Interpretable Differencing of Machine Learning Models
This addresses the need for interpretable comparisons in scenarios like model selection or updates, offering a domain-specific tool for ML practitioners.
The paper tackles the problem of understanding differences between machine learning models by formalizing model differencing to predict a dissimilarity function with human-interpretable representations, resulting in a Joint Surrogate Tree that provides concise contextual differencing with no loss in fidelity compared to naive approaches.

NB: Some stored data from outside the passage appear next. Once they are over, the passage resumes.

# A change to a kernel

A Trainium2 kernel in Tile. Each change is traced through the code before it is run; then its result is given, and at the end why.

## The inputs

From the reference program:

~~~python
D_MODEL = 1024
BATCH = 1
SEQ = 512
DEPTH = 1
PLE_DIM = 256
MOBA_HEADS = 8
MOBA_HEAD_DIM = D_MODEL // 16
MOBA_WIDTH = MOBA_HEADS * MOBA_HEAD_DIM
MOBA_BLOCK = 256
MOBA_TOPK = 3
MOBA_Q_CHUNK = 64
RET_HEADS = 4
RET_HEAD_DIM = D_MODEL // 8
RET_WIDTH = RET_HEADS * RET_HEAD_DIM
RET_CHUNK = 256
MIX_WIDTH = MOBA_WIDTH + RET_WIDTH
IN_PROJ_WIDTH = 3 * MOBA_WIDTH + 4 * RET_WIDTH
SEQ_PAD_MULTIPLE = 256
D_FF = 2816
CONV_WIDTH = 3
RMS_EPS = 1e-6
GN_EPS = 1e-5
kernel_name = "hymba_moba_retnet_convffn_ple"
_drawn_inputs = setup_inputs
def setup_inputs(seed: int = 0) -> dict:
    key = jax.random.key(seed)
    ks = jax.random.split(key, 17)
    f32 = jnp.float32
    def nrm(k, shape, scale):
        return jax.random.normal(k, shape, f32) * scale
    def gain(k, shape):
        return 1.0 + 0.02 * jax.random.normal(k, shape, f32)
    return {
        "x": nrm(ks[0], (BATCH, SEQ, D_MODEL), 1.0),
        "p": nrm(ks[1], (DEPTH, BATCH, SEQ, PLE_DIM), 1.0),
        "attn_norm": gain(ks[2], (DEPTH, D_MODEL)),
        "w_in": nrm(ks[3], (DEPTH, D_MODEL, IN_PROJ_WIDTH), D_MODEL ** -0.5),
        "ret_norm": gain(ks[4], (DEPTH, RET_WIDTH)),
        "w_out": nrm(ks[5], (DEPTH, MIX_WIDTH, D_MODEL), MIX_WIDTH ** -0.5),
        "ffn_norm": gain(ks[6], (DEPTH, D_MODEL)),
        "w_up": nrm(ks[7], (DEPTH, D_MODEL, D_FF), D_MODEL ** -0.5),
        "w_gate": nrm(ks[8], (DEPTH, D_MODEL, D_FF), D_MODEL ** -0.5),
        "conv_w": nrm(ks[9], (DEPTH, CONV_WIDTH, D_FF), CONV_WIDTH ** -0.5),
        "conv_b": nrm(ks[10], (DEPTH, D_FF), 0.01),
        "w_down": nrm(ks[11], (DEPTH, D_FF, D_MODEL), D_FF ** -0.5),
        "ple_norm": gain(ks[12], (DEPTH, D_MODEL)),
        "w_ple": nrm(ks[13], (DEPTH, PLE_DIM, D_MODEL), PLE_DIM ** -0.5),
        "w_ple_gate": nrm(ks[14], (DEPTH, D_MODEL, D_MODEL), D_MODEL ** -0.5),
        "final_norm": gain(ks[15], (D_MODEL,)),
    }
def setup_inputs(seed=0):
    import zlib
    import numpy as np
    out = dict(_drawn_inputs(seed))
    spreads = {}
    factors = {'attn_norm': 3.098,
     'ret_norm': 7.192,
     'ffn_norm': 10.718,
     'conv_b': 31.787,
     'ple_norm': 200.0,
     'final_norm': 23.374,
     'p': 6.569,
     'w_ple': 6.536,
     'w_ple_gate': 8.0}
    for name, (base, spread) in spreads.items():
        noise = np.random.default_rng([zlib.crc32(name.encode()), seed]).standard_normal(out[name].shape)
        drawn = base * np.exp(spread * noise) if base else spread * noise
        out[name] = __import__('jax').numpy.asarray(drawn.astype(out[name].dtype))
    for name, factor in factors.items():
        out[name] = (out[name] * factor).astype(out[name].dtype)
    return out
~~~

Understanding the differences between machine learning (ML) models is of interest in scenarios ranging from choosing amongst a set of competing models, to updating a deployed model with new training data. In these cases, we wish to go beyond differences in overall metrics such as accuracy to identify where in the feature space do the differences occur. We formalize this problem of model differencing as one of predicting a dissimilarity function of two ML models' outputs, subject to the representation of the differences being human-interpretable. Our solution is to learn a Joint Surrogate Tree (JST), which is composed of two conjoined decision tree surrogates for the two models. A JST provides an intuitive representation of differences and places the changes in the context of the models' decision logic. Context is important as it helps users to map differences to an underlying mental model of an AI system. We also propose a refinement procedure to increase the precision of a JST. We demonstrate, through an empirical evaluation, that such contextual differencing is concise and can be achieved with no loss in fidelity over naive approaches.